Sources say at this point, Makamba ended up with 95 percent of the EC shares, which then sold to a local consortium led by entrepreneur and businessman, George Manyere. However, Makamba did not deliver the shares. “The contestation in EC is about the 30 percent that he converted into his name, which was not his and should have been shared among existing members, since it was not allocated new group’s,” a source said. The challenge now, a source of confusion in and about the ownership of EC, is that Makamba must resolve his differences with all beneficial owners of EC who existed from the outset as well pay $4 million to the consortium. “The consortium is prepared to buy all the shares, but there must be clear sharing, especially of the 30 percent which was not allocated.”

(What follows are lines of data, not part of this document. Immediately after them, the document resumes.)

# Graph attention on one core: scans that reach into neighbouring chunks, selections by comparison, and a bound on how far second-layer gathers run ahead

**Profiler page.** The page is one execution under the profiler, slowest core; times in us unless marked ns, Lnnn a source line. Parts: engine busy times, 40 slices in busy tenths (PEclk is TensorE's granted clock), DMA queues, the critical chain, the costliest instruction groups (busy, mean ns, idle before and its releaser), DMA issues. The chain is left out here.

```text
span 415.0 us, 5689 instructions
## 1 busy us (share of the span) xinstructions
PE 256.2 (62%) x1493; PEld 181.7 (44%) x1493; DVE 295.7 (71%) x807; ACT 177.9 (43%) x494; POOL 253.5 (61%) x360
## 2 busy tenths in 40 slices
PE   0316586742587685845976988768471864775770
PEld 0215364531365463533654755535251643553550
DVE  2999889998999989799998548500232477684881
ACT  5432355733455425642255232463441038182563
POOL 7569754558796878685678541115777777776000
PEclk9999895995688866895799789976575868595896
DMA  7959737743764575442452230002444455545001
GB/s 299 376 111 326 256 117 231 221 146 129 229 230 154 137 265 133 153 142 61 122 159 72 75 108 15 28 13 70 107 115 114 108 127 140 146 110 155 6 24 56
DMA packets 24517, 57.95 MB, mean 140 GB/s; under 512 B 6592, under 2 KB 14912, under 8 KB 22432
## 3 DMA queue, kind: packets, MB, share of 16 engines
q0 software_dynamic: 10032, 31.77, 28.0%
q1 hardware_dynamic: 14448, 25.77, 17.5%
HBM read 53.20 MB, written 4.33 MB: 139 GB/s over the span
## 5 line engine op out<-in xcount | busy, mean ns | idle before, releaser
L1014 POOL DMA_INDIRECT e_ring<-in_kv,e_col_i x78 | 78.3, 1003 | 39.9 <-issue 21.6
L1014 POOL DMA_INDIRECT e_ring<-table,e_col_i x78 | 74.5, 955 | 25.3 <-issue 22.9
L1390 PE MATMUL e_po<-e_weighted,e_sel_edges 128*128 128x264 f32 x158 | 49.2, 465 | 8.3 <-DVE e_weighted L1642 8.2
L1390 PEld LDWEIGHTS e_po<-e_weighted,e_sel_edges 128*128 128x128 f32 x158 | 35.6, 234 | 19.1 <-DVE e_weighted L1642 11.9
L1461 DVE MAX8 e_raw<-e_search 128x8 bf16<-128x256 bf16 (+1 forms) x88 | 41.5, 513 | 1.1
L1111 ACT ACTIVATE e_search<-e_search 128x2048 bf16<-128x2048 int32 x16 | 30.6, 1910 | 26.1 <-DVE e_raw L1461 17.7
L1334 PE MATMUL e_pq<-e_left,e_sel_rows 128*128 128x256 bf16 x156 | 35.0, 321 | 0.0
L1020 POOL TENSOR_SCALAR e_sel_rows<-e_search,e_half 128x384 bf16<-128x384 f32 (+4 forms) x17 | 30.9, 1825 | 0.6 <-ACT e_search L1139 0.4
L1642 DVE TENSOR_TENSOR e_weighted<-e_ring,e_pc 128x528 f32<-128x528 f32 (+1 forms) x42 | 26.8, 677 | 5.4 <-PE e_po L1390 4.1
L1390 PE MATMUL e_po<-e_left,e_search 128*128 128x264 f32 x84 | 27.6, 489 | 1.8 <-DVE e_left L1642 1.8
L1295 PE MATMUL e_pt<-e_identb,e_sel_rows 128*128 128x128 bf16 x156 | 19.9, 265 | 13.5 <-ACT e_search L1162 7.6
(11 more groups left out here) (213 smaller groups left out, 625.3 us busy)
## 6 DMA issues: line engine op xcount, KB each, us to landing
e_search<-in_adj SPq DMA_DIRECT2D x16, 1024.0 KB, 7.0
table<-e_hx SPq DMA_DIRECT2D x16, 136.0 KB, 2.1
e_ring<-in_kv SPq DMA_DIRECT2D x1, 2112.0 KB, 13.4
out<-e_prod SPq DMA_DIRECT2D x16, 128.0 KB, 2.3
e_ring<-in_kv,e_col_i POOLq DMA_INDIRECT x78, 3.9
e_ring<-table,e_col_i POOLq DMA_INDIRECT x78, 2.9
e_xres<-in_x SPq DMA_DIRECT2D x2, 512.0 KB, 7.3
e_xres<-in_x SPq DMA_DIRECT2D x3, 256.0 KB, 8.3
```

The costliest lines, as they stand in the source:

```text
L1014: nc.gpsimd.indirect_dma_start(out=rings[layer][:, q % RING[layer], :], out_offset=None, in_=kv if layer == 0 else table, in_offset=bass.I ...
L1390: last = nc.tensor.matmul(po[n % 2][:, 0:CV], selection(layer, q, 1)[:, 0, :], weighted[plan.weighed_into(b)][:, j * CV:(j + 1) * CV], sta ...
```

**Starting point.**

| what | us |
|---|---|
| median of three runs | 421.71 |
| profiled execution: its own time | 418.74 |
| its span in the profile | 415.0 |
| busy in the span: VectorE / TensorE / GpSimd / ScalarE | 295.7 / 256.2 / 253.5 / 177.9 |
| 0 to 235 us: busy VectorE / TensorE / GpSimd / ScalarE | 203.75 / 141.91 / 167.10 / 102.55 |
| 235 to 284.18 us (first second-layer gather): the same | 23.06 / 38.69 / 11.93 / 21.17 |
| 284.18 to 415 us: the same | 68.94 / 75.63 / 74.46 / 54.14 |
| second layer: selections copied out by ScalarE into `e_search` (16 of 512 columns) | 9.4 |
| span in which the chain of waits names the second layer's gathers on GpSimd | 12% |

However, untangling the puzzling web of share ownership in EC might prove difficult given that some of the founding members of the empowerment group died. In the meantime, Makamba calls the shots at Telecel, which raises eyes since he had reportedly sold his entire stake. Some reports last year intimated Dr Makamba had sold his Telecel Zimbabwe interests to a local consortium and that appointments were in line to reflect these changes, the business tycoon was still very much in the picture and angling to stake his claim.

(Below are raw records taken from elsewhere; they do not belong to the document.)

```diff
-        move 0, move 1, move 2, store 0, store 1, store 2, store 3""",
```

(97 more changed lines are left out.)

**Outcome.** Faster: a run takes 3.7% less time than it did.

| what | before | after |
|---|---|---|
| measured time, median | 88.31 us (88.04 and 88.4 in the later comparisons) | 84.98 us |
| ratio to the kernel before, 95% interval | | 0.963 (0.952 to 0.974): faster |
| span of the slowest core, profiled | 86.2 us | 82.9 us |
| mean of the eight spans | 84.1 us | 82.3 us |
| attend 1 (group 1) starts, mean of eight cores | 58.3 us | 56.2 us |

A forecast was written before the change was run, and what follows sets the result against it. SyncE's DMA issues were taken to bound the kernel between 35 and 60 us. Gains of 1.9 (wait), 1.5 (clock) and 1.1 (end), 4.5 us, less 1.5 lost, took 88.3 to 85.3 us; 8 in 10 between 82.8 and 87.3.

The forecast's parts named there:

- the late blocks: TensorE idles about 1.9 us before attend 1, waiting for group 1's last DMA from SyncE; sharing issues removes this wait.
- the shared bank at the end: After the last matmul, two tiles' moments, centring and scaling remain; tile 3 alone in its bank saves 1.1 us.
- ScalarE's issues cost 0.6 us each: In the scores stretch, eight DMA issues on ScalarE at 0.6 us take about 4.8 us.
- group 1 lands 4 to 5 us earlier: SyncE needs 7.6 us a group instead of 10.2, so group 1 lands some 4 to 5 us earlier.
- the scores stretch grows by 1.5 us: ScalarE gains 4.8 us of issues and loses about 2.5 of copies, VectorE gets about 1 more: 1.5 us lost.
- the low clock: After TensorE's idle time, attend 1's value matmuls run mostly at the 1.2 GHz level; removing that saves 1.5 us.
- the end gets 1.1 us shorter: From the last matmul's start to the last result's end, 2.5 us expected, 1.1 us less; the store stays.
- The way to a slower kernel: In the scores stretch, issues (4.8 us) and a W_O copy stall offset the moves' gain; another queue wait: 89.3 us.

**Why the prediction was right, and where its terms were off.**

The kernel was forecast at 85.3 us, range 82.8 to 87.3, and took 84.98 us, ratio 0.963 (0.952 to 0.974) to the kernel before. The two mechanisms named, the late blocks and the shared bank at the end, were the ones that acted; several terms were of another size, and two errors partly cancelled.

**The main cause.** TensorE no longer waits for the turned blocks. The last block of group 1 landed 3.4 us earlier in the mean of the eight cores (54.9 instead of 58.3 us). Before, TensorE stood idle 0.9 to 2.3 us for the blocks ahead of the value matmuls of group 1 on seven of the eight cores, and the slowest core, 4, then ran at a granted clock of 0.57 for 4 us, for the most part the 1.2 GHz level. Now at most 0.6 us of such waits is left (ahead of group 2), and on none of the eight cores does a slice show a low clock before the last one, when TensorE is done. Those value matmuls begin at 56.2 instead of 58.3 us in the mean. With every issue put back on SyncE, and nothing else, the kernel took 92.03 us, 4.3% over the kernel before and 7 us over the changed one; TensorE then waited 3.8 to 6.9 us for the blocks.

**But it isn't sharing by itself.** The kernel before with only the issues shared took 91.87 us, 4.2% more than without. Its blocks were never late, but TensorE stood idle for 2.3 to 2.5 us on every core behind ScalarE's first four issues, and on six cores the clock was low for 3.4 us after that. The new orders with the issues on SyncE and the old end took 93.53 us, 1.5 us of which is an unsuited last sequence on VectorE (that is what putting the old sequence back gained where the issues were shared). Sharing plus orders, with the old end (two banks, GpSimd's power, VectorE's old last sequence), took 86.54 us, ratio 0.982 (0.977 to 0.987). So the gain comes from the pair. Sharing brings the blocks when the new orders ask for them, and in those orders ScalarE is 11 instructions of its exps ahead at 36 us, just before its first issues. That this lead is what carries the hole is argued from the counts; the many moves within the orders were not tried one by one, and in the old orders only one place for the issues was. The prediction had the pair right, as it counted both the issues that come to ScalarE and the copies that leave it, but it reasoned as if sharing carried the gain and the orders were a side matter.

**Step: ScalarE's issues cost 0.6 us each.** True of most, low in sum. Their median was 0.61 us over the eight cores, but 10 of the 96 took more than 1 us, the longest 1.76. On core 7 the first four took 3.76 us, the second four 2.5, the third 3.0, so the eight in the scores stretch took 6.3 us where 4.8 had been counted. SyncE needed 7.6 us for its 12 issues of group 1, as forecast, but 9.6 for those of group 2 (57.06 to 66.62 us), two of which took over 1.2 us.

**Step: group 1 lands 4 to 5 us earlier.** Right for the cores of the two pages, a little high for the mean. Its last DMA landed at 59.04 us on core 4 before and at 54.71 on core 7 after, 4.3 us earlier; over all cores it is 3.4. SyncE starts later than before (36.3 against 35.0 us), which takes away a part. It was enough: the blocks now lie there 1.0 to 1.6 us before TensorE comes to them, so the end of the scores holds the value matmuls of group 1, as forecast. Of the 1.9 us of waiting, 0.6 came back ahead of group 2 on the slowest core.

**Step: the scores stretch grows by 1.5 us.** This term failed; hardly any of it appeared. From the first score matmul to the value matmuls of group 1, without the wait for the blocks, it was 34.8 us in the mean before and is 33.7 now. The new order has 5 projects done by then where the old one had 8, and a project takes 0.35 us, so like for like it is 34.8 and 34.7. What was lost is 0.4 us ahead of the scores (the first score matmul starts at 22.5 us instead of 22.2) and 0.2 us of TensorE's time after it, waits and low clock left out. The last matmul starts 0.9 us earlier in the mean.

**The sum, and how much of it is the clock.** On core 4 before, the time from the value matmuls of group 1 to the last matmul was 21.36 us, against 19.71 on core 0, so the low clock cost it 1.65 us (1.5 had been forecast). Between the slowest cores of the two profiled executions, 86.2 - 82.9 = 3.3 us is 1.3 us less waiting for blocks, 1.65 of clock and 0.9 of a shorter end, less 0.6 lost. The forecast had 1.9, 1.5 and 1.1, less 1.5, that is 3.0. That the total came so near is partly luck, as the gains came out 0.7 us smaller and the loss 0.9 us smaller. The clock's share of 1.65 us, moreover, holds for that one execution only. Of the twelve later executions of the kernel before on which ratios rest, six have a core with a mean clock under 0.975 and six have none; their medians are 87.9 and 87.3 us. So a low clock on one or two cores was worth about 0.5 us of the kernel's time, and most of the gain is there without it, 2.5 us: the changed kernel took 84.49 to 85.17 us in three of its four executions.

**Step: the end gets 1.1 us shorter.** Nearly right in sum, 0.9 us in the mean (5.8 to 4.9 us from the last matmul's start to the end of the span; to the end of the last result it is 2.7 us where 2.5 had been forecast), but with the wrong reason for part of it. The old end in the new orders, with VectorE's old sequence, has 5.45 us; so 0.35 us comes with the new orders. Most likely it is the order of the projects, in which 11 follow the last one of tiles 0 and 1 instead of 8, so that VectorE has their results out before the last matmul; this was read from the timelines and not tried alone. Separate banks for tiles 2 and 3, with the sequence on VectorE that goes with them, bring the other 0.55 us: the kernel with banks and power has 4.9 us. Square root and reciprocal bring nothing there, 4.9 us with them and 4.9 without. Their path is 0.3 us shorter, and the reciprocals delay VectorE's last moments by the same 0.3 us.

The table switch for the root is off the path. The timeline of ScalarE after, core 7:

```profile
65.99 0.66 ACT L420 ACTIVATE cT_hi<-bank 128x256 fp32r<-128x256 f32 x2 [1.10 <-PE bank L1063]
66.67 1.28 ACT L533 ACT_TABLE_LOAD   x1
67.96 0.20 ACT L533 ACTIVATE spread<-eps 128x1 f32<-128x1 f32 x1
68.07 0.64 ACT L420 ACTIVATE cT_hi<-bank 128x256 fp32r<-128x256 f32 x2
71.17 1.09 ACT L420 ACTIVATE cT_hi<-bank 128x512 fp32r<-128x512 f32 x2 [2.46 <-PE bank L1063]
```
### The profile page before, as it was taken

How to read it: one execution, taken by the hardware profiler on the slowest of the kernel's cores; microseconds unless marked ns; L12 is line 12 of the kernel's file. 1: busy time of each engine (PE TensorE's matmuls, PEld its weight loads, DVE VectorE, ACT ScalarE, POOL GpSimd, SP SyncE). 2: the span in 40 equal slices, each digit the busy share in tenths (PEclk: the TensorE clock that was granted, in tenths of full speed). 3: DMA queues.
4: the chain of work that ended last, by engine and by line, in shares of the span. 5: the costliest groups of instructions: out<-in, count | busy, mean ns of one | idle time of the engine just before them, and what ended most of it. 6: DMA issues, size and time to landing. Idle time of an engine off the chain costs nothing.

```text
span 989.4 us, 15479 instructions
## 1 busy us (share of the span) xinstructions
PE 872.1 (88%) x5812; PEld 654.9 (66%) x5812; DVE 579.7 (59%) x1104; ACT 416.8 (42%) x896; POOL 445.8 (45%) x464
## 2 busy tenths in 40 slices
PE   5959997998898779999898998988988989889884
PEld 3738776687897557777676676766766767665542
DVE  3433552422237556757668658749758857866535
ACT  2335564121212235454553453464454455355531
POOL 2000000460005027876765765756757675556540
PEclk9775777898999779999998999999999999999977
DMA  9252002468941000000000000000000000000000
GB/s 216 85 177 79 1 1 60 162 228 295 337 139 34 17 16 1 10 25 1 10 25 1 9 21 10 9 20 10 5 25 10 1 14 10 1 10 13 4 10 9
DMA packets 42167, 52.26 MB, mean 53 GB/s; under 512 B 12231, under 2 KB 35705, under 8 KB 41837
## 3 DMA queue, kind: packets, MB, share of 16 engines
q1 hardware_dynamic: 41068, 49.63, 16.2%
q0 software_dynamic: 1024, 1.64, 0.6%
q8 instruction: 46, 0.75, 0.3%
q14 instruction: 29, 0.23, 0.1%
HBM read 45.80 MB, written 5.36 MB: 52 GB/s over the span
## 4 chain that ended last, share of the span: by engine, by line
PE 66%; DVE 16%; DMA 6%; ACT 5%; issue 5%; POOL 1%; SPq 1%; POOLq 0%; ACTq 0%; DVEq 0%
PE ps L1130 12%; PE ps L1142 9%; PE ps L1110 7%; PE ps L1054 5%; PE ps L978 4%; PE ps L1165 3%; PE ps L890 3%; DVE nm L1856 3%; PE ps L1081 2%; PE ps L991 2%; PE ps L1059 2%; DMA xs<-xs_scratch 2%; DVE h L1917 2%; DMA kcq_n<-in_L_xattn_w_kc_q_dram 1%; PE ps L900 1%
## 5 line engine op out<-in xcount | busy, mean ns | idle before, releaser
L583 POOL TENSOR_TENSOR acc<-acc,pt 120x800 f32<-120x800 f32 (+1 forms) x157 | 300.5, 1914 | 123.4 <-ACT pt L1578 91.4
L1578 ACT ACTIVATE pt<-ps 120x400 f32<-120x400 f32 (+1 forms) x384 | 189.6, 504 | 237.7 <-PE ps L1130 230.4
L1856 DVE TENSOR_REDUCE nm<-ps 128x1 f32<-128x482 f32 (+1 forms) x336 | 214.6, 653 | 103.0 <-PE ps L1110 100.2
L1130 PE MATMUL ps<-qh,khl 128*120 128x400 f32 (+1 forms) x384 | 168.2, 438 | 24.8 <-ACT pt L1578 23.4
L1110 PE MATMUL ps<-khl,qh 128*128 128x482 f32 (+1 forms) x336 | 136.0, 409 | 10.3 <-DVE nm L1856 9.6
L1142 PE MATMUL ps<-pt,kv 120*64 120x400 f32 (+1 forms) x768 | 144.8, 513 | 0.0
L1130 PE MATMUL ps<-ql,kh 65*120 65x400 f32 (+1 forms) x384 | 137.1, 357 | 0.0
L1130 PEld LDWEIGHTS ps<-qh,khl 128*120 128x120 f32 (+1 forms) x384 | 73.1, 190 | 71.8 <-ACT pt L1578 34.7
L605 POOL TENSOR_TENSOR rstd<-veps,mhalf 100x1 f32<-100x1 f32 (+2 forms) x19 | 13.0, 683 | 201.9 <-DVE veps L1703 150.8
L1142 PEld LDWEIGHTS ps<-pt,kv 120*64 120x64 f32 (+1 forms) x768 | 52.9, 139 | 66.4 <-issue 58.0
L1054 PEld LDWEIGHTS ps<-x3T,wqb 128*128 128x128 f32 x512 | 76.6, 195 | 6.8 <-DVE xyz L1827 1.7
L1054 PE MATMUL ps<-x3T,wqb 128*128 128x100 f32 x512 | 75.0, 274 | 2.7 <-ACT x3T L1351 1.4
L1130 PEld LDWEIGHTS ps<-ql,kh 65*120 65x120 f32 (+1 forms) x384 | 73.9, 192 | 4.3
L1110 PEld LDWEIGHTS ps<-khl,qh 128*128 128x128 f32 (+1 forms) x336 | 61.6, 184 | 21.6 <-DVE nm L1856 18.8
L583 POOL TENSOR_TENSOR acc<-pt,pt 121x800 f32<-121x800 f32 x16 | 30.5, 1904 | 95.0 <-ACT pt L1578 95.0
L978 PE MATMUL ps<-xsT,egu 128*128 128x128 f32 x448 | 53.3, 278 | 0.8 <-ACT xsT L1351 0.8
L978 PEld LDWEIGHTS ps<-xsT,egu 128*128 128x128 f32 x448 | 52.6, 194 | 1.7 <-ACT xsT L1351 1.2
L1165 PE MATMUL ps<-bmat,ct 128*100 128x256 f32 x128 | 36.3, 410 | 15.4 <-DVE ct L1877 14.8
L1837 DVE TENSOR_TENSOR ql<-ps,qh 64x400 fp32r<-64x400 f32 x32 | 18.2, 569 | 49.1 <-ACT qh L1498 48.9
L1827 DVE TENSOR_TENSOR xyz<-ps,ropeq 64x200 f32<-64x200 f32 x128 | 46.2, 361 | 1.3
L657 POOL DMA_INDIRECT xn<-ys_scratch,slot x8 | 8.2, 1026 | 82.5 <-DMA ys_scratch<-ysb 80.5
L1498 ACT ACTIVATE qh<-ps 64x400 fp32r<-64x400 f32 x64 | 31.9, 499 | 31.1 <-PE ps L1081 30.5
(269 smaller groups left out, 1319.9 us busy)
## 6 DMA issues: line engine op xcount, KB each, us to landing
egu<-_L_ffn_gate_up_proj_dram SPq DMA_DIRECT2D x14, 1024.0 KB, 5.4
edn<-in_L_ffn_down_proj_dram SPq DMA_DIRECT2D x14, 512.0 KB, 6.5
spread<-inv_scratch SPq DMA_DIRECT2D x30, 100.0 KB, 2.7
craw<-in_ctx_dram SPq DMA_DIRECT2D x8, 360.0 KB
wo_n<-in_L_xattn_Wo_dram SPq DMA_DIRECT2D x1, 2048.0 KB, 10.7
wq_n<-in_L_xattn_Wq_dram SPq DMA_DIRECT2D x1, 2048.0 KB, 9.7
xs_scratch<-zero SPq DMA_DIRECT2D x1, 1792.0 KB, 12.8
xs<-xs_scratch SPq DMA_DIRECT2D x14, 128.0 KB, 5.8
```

The other intrigue in Telecel pertains to the lack of clarity on whether NSSA has transferred the beneficial rights of ownership and voting to Zarnet. Questions also abound whether NSSA is holding shares simply security for facilitating payment of as an asset. Interestingly, there was a dispute about whether NSSA would immediately hand over the shares after extending the loan facility to Zarnet or continue to hold the stock until it had been paid in full.
While Zarnet had the prerogative to appoint its board members as the new controlling shareholder, it has not, allegedly because it does not have the share certificates. This is despite the fact that it bought the stake as far back as late 2015. This has sparked speculation that while Zarnet acquired the 60 percent stake after ICT Minister Supa Mandiwanzira announced it had paid $40 million for the shares, it may not have paid the full amount required to assume control of the telecoms firm.
But Chigwedere differed. “No, that is not the reason. “Actually, we could not hold board meetings here because the chairman was based outside the country. Now that he has returned, we will not allow that to happen. In fact, soon we will hold an AGM,” he said.
Meanwhile, sources close to developments at Telecel claim that it was not possible that the $40 million transaction between Zarnet and Vimpelcom would be legally binding because it violated certain conditions of disposal. “EC, as a 40 percent shareholder, should have been given the right of first refusal. “If they (Zarnet) bought the shares from Vimpelcom, where are the certificates? They did not talk to us and they did not have the share certificate. How did the transaction go?” queried the source.